2024年11月14日に発売が決定したHD-2D版『ドラゴンクエストIII そして伝説へ…』。1988年にファミリーコンピュータ用ソフトとして発売され社会現象を起こした同作は、アリアハンで生まれた勇者が魔王討伐の冒険に出かけるというストーリー。勇者はアリアハンの城下町でさまざまな職業から最大3人の仲間を選んで旅をすることになるが、ひたすら物理攻撃を行う「戦士」「武闘家」や、回復に必須な「僧侶」に比べると、呪文を使うのに慎重になってしまう「魔法使い」はパーティ優先度が低くなりがちだったのではないだろうか。
最近でこそ「まほうの小ビン」のようなアイテムやスキル、また杖攻撃での吸収など、MP回復の手段が多数用意されているが、ファミコン時代の『ドラクエ3』にはほとんどなく、通常の戦闘でMPを浪費するような行動はなかなかできなかった。

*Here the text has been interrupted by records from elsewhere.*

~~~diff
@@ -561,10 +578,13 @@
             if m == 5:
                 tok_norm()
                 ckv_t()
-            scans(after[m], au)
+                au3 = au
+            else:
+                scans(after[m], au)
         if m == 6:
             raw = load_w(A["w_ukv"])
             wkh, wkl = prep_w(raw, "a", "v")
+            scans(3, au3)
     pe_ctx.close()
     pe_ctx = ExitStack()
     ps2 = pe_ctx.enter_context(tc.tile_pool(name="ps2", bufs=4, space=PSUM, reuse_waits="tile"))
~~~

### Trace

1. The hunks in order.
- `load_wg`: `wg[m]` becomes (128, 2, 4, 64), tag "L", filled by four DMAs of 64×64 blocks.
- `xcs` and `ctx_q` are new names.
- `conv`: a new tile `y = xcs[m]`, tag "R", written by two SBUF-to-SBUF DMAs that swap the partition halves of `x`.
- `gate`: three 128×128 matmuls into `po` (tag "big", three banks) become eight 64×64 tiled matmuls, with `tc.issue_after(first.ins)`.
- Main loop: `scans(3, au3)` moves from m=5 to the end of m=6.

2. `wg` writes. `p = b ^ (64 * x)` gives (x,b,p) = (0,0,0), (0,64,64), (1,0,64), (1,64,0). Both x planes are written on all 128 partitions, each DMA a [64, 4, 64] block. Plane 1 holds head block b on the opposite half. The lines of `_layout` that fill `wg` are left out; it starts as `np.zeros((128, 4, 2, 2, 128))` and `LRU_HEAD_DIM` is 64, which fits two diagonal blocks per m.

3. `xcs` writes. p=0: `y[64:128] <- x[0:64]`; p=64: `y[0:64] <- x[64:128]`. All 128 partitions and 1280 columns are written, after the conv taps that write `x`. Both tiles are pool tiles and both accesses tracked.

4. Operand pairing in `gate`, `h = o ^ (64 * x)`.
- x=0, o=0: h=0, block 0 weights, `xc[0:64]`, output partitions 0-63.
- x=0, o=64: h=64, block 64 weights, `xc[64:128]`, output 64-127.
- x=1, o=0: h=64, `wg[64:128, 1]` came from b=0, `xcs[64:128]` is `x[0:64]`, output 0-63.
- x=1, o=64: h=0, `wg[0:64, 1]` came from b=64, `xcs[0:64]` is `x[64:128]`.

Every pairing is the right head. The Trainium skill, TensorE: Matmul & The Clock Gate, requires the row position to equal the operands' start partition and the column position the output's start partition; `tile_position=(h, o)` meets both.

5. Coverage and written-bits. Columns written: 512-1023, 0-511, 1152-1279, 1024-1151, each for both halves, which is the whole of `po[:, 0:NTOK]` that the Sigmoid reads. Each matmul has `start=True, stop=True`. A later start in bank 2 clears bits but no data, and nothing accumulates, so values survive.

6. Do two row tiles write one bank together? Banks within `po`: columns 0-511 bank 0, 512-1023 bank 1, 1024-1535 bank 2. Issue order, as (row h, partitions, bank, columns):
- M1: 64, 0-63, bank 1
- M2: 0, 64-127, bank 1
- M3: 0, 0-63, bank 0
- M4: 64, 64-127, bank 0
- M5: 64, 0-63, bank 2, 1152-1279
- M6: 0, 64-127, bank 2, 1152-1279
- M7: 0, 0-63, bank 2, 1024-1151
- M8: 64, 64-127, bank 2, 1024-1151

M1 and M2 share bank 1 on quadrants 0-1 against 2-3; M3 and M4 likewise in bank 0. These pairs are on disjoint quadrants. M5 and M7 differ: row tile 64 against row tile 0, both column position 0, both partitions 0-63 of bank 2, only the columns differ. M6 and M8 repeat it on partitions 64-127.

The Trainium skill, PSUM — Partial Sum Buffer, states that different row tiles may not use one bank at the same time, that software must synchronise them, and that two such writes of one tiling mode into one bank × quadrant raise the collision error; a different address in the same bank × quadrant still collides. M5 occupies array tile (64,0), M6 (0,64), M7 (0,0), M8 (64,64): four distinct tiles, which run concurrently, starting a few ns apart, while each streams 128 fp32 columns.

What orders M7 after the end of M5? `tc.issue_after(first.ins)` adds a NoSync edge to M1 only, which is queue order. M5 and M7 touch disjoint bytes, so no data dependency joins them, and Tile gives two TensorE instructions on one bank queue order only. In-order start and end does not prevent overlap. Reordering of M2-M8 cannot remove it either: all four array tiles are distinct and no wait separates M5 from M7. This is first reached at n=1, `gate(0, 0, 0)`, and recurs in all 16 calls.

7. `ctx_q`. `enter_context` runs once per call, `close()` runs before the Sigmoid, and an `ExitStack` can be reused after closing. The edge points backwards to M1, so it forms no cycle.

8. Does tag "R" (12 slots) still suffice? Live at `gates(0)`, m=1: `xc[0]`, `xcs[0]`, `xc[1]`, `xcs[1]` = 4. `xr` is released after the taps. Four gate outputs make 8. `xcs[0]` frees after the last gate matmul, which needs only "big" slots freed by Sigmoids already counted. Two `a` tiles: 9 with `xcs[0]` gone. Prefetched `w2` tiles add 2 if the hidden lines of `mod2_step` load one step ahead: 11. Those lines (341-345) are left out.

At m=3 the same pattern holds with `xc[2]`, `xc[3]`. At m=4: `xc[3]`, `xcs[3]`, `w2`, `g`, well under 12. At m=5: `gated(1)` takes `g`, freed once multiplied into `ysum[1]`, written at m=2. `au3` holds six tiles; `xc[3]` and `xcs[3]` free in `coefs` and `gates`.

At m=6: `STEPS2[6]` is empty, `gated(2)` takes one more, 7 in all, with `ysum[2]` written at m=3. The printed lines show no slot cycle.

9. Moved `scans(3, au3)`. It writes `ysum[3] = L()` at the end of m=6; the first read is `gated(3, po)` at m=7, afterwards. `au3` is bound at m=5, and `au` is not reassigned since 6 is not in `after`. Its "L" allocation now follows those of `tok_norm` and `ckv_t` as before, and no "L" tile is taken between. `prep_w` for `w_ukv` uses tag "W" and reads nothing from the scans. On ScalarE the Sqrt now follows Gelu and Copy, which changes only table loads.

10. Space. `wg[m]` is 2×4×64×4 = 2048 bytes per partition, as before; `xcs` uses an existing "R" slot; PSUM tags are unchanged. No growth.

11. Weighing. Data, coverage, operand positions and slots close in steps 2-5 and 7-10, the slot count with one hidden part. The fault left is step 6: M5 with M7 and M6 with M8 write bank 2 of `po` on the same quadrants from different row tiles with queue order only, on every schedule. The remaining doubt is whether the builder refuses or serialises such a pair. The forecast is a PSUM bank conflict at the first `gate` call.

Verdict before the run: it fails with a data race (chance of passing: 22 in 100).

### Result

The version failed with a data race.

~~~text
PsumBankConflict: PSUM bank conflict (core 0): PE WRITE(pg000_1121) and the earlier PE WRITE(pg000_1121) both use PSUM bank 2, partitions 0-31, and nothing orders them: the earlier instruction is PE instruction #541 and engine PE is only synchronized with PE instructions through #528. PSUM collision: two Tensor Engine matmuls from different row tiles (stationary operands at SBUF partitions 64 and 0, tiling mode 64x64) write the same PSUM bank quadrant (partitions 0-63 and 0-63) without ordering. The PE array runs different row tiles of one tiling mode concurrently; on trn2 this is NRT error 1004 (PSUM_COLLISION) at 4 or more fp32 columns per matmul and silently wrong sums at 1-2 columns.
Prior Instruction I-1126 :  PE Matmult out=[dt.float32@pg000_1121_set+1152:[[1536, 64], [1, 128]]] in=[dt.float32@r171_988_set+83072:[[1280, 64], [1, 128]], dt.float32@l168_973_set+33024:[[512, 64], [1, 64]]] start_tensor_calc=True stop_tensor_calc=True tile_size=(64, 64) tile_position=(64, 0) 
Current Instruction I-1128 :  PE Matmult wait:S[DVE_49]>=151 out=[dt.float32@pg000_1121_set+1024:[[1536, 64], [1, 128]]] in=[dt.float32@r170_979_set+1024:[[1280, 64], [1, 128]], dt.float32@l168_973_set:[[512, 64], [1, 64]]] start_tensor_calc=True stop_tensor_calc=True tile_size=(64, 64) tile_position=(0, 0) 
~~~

今回は、MPを節約しながら戦っていた子ども時代を思い出しつつ、大人になった今なら「魔法使い」をどのように活用できるのかを考えてみたい。
■MPを温存していたあの頃
昔の『ドラゴンクエスト』シリーズでは、MP枯渇を恐れて、ダンジョン内で呪文を使うのが怖かったという人は多いだろう。そのため、ボス戦が控えている可能性が高いダンジョン内では、魔法使いは呪文の使用を控えていた。結果、魔法使いはダンジョン攻略中においては、専門の呪文を唱えることをせず、ぷすっと一撃必殺を期待して「どくばり」での攻撃を行うぐらいが関の山だった。
また、スーパーファミコン版『ドラクエ3』では、「とげのむち」などのグループ攻撃が可能な武器が導入され、これにより戦士や盗賊でもグループ攻撃ができるように。その結果、魔法使いの存在感はますます薄れてしまい、どうしてもパーティ編成の優先度が低くなってしまった。
さらに『ドラクエ』シリーズには、序盤の呪文は非常に効果的である一方、中盤以降になるとその立場が微妙になるという「あるある」がある。たとえば、『ドラクエ3』では、序盤で使用する「メラ」「ギラ」「ヒャド」「イオ」などの呪文は、敵を一撃で倒したり、致命傷を与えたりすることも可能だ。しかし、中盤以降になると敵のHPがタフになり、「ベギラマ(消費MP6)」や「ヒャダルコ(同じく消費MP6)」といった中級呪文でも、敵を倒すのに2〜3発必要になることが多くなる。
さらに厄介なのは、中盤以降になると「耐性」を持つ敵が増加すること。これにより、ただでさえ微妙なダメージがさらに減少し、呪文の効果がいっそう薄れてしまう。
そんなわけで、魔法使いの立場はますます低下。やはり、ひたすらぶん殴れる戦士や会心の一撃に期待できる武闘家のような物理攻撃特化のパーティに頼ることが増えていった。
■攻撃呪文だけじゃない「補助」も使える魔法使い
とはいえ、ここまで魔法使いの微妙な立場について述べてきたが、実際には「攻撃呪文だけが取り柄」ではなく、魔法使いの補助呪文の有用性は計り知れない。
たとえば、「バイキルト」は魔法使いが覚える重要な呪文で、味方の1人の攻撃力を倍にする効果がある。ボス戦では必須と言えるほど強力な呪文だ。
そして、守備力を上げる「スカラ」や「スクルト」も重要な補助呪文。『ドラクエ4』以降のシリーズでは僧侶系キャラが覚えるイメージの強いこれらの呪文は『ドラクエ3』では魔法使いが習得できるため、パーティの防御面でも貢献できる。「スクルト」で守備力を上げて、「バイキルト」をかけて殴るという誰もがする戦法を確立したのが『ドラクエ3』の魔法使いだ。
さらに、子どもの頃は、覚えたての呪文ばかり繰り返していた。あまり意識しなかった「耐性」についても、大人の今では重要性を理解したうえで、「この敵には何が効く」「どんな耐性があるのか」を見極め、それに応じて効果的な攻撃呪文をチョイスできるようになっているはずだ。